Ce qu'il faut comprendre
Pourquoi Google insiste-t-il sur cette duplication des données structurées ?
La raison tient à l'architecture de l'index mobile-first. Quand Google crawle votre site, il privilégie désormais la version mobile pour indexer et classer vos pages. Si vos données structurées ne sont présentes que sur la version desktop, le moteur risque de les ignorer complètement lors du crawl mobile.
Cette situation concerne spécifiquement les sites utilisant des URL distinctes pour mobile et desktop (configuration m.exemple.com ou mobile.exemple.com). Les sites responsive ne sont pas touchés puisqu'ils servent le même HTML quelle que soit l'origine de la requête. La confusion vient souvent du fait que beaucoup de professionnels pensent que les annotations rel=alternate et rel=canonical suffisent à faire comprendre à Google la relation entre les versions.
Quels types de données structurées sont concernés par cette obligation ?
Google vise ici l'ensemble des balisages schema.org générant des résultats enrichis : articles, produits, recettes, événements, FAQ, avis, offres d'emploi, breadcrumbs. Tout ce qui peut déclencher l'affichage d'un rich snippet ou d'une carte enrichie dans les SERP doit être présent sur les deux versions.
Le piège classique ? Implémenter un balisage Product complet côté desktop avec prix, disponibilité et avis, puis simplifier drastiquement la version mobile en supprimant ces données structurées sous prétexte d'alléger le code. Google crawle votre version mobile, ne trouve pas les données produit, et vos rich snippets disparaissent des résultats de recherche.
Cette exigence s'applique-t-elle vraiment à tous les sites avec versions séparées ?
La formulation de Google laisse peu de place au doute : si vous maintenez des versions distinctes mobile et desktop, les données structurées doivent être dupliquées. Cette règle s'applique même si votre trafic mobile représente 95% de vos visites et que personne ne consulte pratiquement plus la version desktop.
La logique derrière cette contrainte : Google ne peut pas deviner quelle version vous considérez comme référence. En l'absence de données structurées sur une version, le moteur considère que le contenu enrichi n'existe tout simplement pas sur cette variante, même si les annotations link rel indiquent une équivalence entre les URL.

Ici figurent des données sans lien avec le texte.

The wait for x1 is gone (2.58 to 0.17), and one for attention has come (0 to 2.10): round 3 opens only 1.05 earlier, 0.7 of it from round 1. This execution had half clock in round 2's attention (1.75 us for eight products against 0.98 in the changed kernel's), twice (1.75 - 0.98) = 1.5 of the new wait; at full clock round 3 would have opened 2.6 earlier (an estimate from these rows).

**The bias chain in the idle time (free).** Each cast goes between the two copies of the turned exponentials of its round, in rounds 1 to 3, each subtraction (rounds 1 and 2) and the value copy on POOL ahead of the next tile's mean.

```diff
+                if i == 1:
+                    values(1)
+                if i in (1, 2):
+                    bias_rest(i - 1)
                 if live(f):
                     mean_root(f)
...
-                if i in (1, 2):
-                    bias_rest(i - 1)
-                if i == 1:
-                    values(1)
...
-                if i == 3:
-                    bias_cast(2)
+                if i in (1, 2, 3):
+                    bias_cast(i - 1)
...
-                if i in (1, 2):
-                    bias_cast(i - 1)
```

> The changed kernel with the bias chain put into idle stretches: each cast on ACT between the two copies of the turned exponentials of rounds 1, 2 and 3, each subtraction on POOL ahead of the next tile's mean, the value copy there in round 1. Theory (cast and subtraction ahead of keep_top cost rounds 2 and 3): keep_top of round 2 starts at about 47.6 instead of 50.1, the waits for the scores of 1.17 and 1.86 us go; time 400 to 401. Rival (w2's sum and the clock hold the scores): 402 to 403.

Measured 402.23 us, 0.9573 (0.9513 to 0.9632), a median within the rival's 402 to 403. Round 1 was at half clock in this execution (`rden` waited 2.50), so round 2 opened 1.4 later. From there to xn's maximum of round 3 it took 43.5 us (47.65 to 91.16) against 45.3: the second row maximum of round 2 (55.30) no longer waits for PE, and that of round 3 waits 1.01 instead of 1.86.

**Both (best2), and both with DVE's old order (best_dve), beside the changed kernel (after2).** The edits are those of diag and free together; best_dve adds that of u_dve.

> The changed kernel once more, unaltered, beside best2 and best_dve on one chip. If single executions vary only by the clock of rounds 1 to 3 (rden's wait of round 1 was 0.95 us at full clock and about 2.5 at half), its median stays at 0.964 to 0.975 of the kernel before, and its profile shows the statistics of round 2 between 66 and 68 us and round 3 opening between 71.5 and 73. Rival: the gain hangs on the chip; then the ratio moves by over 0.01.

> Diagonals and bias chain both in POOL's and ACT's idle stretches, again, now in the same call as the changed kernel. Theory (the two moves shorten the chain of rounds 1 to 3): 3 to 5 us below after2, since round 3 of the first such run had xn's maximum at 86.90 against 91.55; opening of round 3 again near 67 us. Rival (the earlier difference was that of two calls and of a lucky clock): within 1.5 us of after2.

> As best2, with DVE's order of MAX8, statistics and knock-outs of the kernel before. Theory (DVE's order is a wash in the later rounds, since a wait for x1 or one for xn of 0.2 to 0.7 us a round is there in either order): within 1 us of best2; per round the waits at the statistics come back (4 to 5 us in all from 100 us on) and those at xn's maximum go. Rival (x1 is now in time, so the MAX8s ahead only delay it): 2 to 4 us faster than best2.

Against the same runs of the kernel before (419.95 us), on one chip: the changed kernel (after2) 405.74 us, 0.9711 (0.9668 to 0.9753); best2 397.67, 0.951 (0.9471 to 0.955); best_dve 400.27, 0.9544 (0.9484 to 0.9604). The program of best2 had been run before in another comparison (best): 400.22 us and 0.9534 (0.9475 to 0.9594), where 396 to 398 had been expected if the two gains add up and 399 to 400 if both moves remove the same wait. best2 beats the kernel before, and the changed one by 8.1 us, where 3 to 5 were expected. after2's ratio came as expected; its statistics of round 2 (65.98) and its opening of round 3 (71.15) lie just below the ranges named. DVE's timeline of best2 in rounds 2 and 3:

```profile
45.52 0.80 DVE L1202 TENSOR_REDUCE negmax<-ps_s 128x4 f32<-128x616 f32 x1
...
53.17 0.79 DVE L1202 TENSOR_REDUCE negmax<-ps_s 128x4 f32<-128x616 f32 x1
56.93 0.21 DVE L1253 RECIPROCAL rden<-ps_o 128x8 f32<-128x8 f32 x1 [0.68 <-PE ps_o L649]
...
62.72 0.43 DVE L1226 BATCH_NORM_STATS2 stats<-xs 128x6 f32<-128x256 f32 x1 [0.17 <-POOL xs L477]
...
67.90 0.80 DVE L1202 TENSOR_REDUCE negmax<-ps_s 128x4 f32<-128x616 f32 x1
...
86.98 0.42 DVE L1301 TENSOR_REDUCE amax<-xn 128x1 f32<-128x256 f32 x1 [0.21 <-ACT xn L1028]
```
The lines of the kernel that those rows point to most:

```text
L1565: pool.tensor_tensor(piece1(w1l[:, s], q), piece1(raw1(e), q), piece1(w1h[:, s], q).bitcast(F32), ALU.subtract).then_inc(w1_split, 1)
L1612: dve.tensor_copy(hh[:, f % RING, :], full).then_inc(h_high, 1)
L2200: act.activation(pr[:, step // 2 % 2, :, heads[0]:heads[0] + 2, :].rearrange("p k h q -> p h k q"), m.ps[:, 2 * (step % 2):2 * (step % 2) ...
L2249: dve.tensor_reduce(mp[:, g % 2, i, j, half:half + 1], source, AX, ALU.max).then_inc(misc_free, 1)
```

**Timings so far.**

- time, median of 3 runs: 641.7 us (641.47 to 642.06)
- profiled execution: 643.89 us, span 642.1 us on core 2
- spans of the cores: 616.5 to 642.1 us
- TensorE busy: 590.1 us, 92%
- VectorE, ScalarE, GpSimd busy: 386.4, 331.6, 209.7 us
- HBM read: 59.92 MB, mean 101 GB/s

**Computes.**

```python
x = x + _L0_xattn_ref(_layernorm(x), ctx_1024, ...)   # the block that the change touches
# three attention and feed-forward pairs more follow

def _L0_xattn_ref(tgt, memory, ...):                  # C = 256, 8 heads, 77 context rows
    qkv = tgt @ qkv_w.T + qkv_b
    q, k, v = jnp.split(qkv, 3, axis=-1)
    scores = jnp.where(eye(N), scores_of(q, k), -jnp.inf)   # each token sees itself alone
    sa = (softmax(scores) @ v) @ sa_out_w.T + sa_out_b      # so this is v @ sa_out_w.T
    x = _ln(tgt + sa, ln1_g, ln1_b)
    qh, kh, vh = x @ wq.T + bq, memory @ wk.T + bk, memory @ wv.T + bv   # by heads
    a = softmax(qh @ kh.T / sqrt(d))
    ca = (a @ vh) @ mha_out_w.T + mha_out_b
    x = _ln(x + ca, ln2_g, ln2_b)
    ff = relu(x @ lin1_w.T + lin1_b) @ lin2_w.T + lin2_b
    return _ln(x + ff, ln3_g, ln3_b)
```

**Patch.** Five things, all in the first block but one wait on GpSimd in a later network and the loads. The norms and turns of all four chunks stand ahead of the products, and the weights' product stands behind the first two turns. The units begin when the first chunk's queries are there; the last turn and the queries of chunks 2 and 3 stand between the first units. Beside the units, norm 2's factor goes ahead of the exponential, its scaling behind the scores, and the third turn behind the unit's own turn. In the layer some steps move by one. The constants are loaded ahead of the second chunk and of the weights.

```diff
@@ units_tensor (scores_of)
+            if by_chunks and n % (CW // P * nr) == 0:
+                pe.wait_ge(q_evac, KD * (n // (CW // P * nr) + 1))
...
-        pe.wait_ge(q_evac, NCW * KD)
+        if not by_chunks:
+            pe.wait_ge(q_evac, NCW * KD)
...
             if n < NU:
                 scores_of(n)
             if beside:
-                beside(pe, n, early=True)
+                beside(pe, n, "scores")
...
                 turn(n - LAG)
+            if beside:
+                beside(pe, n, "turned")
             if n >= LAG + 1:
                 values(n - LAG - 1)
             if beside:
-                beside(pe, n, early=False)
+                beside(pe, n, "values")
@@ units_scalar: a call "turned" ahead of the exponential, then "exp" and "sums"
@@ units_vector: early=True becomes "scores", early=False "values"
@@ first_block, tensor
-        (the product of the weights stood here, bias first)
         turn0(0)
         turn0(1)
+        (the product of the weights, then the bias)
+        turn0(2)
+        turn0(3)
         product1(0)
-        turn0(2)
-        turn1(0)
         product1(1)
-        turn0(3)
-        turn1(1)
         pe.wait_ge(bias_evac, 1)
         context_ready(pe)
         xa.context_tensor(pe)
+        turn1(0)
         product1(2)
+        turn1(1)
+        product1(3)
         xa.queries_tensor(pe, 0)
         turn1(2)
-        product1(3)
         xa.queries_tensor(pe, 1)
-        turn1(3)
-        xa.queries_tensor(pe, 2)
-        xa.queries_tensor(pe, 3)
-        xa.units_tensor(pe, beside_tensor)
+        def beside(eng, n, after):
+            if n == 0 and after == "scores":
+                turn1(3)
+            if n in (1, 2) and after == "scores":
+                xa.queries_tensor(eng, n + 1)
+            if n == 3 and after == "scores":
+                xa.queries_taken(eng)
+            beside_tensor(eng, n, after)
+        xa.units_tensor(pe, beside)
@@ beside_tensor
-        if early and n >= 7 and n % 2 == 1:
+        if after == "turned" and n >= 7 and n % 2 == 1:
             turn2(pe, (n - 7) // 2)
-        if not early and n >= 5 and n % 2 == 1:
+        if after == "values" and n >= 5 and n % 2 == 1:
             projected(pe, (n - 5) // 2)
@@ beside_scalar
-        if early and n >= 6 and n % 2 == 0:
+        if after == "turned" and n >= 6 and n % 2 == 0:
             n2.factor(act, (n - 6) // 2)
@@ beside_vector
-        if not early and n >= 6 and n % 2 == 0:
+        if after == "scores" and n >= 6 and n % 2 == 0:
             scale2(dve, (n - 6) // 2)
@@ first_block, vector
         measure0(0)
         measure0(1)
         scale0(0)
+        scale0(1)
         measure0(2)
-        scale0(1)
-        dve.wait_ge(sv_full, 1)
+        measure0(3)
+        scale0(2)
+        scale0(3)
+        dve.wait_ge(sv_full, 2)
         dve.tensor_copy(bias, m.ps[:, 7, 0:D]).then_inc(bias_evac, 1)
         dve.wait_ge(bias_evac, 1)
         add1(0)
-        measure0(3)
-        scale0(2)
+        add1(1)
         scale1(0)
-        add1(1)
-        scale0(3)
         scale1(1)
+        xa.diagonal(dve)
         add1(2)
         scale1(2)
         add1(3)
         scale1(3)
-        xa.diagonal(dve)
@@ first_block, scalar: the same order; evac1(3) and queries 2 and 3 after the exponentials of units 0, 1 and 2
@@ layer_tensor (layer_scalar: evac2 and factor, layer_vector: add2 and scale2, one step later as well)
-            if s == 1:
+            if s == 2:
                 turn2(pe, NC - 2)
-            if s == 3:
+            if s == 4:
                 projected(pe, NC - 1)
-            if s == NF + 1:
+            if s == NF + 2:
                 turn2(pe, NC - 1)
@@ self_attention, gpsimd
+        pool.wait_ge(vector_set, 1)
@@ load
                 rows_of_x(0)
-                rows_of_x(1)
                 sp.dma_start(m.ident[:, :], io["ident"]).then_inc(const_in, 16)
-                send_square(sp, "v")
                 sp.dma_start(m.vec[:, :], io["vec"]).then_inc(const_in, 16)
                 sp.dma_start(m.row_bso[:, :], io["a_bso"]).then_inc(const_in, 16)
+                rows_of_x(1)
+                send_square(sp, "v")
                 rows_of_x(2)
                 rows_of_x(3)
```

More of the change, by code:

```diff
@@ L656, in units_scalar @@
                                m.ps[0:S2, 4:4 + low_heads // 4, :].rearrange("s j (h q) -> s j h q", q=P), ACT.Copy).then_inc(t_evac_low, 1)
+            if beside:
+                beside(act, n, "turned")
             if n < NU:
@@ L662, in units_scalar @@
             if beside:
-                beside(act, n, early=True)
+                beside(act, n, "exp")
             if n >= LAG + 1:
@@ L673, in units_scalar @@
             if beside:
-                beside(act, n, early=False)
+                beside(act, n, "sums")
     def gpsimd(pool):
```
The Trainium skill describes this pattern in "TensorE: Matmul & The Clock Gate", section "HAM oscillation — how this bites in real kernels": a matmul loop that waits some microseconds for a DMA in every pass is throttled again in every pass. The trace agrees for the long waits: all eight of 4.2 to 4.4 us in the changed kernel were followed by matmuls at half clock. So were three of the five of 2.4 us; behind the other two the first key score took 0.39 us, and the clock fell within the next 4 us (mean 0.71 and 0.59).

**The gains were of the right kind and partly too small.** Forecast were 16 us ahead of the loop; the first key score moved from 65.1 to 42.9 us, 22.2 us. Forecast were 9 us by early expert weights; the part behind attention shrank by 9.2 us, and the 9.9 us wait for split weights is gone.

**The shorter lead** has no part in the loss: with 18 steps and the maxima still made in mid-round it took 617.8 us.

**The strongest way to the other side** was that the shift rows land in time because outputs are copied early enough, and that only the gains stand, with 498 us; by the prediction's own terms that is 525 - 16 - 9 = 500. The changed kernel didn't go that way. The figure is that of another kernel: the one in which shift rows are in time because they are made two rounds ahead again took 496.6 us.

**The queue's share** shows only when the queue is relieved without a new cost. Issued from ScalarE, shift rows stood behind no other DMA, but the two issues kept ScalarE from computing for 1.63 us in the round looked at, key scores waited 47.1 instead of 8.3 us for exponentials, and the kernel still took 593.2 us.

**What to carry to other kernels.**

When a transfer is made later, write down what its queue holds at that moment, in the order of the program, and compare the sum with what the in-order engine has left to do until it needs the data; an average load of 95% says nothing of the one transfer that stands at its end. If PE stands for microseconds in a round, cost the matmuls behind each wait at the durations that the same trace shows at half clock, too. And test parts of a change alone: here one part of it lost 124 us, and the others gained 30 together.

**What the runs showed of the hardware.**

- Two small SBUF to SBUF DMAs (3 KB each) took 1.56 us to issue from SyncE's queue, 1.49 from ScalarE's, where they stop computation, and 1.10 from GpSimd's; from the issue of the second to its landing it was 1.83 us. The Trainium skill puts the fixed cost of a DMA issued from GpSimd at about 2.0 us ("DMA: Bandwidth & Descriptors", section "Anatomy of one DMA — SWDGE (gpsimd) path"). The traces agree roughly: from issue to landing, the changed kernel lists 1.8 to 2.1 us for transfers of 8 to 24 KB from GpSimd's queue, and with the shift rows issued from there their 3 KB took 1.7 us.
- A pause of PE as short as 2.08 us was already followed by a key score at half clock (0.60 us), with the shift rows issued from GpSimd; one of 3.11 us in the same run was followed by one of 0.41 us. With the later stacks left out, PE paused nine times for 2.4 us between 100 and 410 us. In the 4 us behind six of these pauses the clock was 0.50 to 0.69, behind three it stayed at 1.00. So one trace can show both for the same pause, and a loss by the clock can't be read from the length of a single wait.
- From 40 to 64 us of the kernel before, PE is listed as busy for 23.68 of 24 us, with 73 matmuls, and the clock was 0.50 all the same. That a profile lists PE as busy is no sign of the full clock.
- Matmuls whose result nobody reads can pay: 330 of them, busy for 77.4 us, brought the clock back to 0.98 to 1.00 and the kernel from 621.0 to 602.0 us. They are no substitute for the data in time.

- Les sites responsive échappent à cette obligation puisqu'ils servent le même code HTML aux deux types d'appareils
- Les configurations dynamic serving (même URL, HTML différent selon user-agent) sont également concernées et doivent dupliquer les schema.org
- La désynchronisation entre versions constitue le risque principal : une mise à jour du prix sur desktop non répercutée sur mobile crée des incohérences détectables par Google
- Les outils de test Google (Rich Results Test, Search Console) doivent être utilisés sur chaque version pour valider la présence et la cohérence des données structurées
- Le coût de maintenance double mécaniquement puisque chaque modification de contenu enrichi doit être appliquée à deux endroits distincts
Avis d'un expert SEO
Cette déclaration est-elle cohérente avec ce qu'on observe sur le terrain ?
Sur le fond, oui. Les audits montrent régulièrement des sites avec versions séparées qui perdent leurs résultats enrichis après le passage à l'index mobile-first, précisément parce que les données structurées n'étaient implémentées que côté desktop. Google Search Console remonte d'ailleurs des erreurs explicites quand les schema.org sont absents de la version mobile.
Là où ça coince : Google ne précise pas comment il gère les incohérences entre versions. Si le prix d'un produit diffère entre mobile et desktop dans le balisage schema.org, quelle version prime ? Les tests terrain suggèrent que la version mobile l'emporte systématiquement depuis l'index mobile-first, mais Google n'a jamais confirmé ce comportement officiellement. [A vérifier]
Pourquoi Google n'unifie-t-il pas la lecture des données structurées entre versions liées ?
C'est la vraie question que cette déclaration esquive. Techniquement, Google pourrait parfaitement lire les annotations rel=alternate/canonical, identifier que deux URL représentent le même contenu, et consolider les données structurées trouvées sur l'une ou l'autre version. Le moteur fait déjà ce type de consolidation pour d'autres signaux.
L'explication probable tient à la granularité du crawl. Google ne crawle pas nécessairement les deux versions d'une page au même moment ni avec la même fréquence. Exiger la présence des données sur chaque version simplifie le pipeline d'indexation : le bot extrait les schema.org de la version qu'il crawle, point. Pas de dépendance, pas de consolidation complexe, pas de risque d'incohérence temporelle.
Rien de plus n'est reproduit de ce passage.